Latin Catholic cathedral in Nigeria

The Assumpta Cathedral, also called Owerri Cathedral, is a Catholic cathedral in Owerri, Imo State, Nigeria. The mother church of the Archdiocese of Owerri, it is dedicated to Assumption of the Virgin Mary.

==History==
Construction of the cathedral began in 1954 and was dedicated in 1980. The plan to build a modern cathedral in Owerri was led by the diocese and its Irish bishop, Joseph Brendan Whelan. Funds were sourced from church members and from abroad, in particular, Rome. An Irish priest, Christopher King who was also an architect supervised the construction of the structure right before the Civil War. The site chosen for the cathedral was at the outskirts of Owerri near an inter-state road junction that links Owerri to Port Harcourt, Onitsha, and Aba. The commencement of the Nigerian Civil War impeded construction from 1967 to 1970. Before the war, construction had progressed and the main part of the building with the exception of the roof deck and covering was already finished. During the war, the site of the cathedral came under fire a few times because the dome was thought to be an observation post.

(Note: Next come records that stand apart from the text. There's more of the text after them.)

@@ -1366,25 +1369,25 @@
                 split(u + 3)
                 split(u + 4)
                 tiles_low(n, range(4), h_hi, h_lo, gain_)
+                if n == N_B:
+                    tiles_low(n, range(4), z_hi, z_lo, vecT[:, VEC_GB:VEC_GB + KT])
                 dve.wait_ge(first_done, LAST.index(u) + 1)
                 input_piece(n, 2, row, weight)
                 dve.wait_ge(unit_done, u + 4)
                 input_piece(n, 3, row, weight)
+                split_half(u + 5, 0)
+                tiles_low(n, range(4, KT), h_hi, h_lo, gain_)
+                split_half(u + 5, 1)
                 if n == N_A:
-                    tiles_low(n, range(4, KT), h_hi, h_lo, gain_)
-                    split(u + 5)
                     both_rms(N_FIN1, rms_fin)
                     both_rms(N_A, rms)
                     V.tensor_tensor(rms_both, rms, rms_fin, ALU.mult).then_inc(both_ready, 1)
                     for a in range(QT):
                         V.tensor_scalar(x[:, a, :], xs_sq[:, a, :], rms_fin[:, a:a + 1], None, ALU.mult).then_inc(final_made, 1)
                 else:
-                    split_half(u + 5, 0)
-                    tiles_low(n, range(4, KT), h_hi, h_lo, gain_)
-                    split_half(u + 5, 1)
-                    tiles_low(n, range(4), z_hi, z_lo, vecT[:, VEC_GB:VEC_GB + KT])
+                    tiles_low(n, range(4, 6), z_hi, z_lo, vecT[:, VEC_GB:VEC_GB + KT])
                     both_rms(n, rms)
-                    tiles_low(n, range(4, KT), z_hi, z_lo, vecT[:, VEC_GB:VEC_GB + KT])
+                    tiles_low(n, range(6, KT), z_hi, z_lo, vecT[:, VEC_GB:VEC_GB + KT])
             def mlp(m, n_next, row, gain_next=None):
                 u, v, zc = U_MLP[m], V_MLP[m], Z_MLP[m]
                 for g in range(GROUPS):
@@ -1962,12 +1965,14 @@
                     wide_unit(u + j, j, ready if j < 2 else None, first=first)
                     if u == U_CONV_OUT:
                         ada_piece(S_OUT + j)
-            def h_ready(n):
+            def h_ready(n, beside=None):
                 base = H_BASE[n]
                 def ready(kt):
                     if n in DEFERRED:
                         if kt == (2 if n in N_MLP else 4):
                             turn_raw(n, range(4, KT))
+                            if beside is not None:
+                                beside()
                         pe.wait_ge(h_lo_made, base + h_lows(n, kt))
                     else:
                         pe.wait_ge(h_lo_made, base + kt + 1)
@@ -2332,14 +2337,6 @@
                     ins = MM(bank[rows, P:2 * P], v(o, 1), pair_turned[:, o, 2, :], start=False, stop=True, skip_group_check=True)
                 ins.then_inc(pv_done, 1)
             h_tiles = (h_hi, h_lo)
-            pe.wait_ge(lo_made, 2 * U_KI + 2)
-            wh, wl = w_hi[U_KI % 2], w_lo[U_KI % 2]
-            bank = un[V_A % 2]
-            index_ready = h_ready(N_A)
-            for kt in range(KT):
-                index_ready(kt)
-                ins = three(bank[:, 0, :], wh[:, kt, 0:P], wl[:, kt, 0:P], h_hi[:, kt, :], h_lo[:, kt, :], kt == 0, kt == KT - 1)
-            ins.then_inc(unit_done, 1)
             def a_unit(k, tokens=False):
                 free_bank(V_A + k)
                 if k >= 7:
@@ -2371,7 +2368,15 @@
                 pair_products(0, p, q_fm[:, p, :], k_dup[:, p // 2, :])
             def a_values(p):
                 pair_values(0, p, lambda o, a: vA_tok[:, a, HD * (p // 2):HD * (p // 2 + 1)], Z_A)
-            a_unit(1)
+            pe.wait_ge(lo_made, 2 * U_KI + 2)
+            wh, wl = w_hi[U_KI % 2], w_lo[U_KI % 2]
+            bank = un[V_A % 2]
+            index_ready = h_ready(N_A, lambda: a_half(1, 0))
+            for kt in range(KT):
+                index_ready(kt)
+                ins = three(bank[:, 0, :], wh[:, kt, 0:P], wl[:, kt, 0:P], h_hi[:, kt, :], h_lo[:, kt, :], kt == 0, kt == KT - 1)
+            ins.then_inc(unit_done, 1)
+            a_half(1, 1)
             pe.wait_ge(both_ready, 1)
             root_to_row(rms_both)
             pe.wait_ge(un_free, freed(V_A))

The architectural style of the building is similar to Renaissance ecclesiastical. The structure of the church is designed in the shape of a Greek cross with four naves of equal length spread in opposite directions and between the naves will four chapels. The altar is centrally located and has a dome that reaches 120 feet in height and 101 feet in diameter. The interior floor is made of marble while the material of the structure is reinforced concrete. The capacity of the building is 3,000.

== Architecture ==
The Assumpta Cathedral plan has a cruciform planned shape, common in European ecclesiastical architecture. Its layout resembles a Greek cross, with arms of equal length. The central dome, symbolic of heavenly presence. The use of radial symmetry enhances spatial order and symbolic meaning.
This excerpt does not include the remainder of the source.